The song is set in the key of G major and maintains a moderately fast tempo of 121 beats per minute in common time. Lovato originally wrote the song as a breakup song. She later chose to make it a more empowering song, and told Refinery29 "I wanted to make it more empowering, when I thought of the lyrics 'really don't care', it made me think of bullying, and made me think of the LGBT community, who deal with that so often, but they accept themselves."

== Critical reception ==
Billboard writer Jason Lipshutz praised Lovato's "sassy" confidence on the track, which effectively showcases her "overpowering pipes". He also commented positively on the placement of the song on the track list, noting that "Really Don't Care" serves a "buoyant reprieve" after more emotionally heavy tracks. Sam Lansky of Idolator described the song as "irresistibly spunky", but found Lloyd's short feature to be superfluous. 4Music called the song "a brilliant break-up survival anthem that sticks it to every annoying ex ever". On the other hand, Melinda Newman of HitFix found the song to be too generic, comparing it to Icona Pop's track "I Love It" (2012).

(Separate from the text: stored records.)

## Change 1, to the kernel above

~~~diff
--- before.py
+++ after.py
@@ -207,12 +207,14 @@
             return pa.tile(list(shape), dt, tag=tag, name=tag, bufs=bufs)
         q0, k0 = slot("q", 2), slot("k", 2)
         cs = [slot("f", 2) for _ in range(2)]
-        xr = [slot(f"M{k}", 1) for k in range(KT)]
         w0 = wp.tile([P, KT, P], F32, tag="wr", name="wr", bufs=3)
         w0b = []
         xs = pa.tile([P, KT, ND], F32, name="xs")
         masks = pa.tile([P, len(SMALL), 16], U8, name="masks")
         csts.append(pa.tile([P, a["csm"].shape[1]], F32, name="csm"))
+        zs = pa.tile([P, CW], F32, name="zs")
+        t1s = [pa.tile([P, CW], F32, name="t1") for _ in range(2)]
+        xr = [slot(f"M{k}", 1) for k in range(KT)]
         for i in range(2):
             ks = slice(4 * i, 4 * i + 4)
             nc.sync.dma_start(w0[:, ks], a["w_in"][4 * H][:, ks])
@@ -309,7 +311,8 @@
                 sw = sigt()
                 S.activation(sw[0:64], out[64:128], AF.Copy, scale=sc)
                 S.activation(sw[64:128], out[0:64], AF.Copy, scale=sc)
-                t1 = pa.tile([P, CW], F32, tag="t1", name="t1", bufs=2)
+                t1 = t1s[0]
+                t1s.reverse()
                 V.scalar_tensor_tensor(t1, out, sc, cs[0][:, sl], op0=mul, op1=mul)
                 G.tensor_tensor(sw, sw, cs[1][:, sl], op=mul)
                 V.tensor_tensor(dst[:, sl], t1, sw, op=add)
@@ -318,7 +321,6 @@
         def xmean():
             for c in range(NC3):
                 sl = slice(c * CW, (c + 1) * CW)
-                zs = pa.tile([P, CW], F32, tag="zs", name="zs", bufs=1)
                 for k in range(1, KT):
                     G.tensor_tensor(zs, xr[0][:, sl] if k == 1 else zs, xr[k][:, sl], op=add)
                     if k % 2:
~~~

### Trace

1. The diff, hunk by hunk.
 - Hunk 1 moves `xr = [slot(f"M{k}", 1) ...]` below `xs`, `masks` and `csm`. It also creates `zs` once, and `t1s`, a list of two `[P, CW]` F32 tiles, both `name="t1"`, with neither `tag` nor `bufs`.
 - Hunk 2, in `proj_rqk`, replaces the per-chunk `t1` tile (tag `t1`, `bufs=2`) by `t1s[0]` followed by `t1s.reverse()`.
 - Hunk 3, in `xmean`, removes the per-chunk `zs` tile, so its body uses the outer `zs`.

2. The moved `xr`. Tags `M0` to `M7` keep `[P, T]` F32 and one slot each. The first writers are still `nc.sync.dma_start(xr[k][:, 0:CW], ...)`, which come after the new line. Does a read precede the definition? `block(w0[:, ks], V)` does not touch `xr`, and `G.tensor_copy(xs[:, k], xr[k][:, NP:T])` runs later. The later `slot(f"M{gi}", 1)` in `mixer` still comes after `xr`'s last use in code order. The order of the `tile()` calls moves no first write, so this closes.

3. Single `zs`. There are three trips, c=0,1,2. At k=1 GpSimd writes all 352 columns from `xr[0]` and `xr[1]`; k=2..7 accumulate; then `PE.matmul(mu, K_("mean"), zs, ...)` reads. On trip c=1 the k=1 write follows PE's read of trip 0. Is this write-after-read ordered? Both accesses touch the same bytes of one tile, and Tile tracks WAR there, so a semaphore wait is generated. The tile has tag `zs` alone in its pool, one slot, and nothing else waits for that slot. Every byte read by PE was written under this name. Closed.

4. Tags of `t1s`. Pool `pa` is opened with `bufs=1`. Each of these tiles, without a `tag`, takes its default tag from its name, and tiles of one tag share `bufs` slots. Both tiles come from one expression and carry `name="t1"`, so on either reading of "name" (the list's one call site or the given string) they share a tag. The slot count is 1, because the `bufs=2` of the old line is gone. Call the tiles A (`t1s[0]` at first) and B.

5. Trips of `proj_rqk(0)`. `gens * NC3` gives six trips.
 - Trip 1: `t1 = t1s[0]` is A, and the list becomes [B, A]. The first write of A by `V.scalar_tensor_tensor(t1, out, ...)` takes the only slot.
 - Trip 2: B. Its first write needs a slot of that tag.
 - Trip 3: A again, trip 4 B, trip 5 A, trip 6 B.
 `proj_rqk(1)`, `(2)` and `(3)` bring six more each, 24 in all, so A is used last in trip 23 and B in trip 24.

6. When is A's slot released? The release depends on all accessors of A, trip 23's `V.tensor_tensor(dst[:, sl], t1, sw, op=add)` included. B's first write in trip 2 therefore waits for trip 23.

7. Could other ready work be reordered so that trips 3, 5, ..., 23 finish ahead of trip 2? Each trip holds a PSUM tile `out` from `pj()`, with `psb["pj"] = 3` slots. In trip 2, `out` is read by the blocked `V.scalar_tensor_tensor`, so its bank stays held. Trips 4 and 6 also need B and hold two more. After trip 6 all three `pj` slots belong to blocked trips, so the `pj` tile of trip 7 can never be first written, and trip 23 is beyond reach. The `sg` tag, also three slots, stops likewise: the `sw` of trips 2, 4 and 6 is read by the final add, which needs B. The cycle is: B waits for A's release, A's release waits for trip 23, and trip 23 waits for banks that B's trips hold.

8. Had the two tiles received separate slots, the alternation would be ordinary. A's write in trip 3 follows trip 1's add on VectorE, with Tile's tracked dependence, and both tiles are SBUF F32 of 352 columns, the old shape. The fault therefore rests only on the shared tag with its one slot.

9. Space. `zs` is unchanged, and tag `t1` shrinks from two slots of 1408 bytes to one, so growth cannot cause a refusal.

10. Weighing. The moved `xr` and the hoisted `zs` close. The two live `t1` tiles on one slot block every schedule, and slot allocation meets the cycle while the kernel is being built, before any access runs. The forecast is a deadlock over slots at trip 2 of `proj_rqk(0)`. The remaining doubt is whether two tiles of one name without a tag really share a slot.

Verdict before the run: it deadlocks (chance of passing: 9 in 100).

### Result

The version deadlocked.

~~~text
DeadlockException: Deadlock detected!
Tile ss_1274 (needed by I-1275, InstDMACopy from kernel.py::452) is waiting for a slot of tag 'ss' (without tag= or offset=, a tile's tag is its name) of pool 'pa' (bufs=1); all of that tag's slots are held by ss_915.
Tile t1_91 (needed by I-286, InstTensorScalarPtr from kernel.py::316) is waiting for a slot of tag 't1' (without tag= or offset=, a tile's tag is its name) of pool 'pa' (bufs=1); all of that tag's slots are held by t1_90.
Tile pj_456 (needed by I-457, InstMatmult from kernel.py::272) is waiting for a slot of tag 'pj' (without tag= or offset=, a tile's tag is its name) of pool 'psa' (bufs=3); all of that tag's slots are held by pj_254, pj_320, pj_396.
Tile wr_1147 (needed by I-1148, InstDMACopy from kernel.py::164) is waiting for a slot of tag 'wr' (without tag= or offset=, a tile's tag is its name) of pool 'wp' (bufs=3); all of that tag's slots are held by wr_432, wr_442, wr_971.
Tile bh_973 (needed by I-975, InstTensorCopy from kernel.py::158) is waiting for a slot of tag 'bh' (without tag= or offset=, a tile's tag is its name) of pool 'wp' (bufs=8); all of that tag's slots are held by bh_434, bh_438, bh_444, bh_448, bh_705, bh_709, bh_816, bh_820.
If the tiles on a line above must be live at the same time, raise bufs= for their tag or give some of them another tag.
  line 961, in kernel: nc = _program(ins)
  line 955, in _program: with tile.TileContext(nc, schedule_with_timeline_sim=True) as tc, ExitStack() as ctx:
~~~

==Commercial performance==
Before it was released as a single, "Really Don't Care" debuted on the Billboard Hot 100 at number 98. After it was released as a single, it peaked at number 26 making it Lovato's eighth top 40 entry on the Hot 100 and making Cher Lloyd's third entry on that chart and second top 40 single since her song "Want U Back". On the US Dance Chart, it became Lovato's third number one and Lloyd's first number one on that chart. As of October 2017, "Really Don't Care" has sold over 952,000 digital downloads in the United States.

== Music videos ==
=== Background and synopsis ===
The official music video was released on June 26, 2014, although few teasers for the video were previously uploaded on Lovato's official YouTube channel. The video starts off with Lovato expressing her support for the LGBT community and saying "my Jesus loves all." After that, the music starts and Lovato is seen singing her single at the parade. The video was filmed on June 8, 2014, at the LA Pride Parade and features cameo appearances from Perez Hilton, Kat Graham, Shane Bitney Crone, Bria Kam and Chrissy Chambers, John Taylor, Travis Barker and Wilmer Valderrama. Cher Lloyd also appears during the bridge part of the song. It was directed by Ryan Pallotta, who collaborated with Lovato from her previous music videos, "Neon Lights" and "Made in the USA".

=== Lyric video ===
The lyric video was uploaded on May 14, 2014, on Lovato's Vevo account. The video features the lyrics of the song above several shots of Brazilian fans lip syncing the song as well as some scenes from concerts where Lovato performs the song during the concert tour. During the video, Lovato makes an appearance to surprise some of the fans. At the end, a message is displayed to thank the Brazilian fans for helping out with the filming of the lyric video.

==Live performances==
Lovato performed the song on several occasions before its official release as a single. Once released in May 2014, performances include on the Season 13 Live Final of American Idol, Good Morning America Summer Concert Series, Late Night with Seth Meyers, and the 2014 Teen Choice Awards. The song was also included in the setlists for The Neon Lights Tour and the Demi World Tour. Furthermore, the song was part of Lovato's setlist at the 2015 iHeartRadio Music Festival on September 18–19, 2015.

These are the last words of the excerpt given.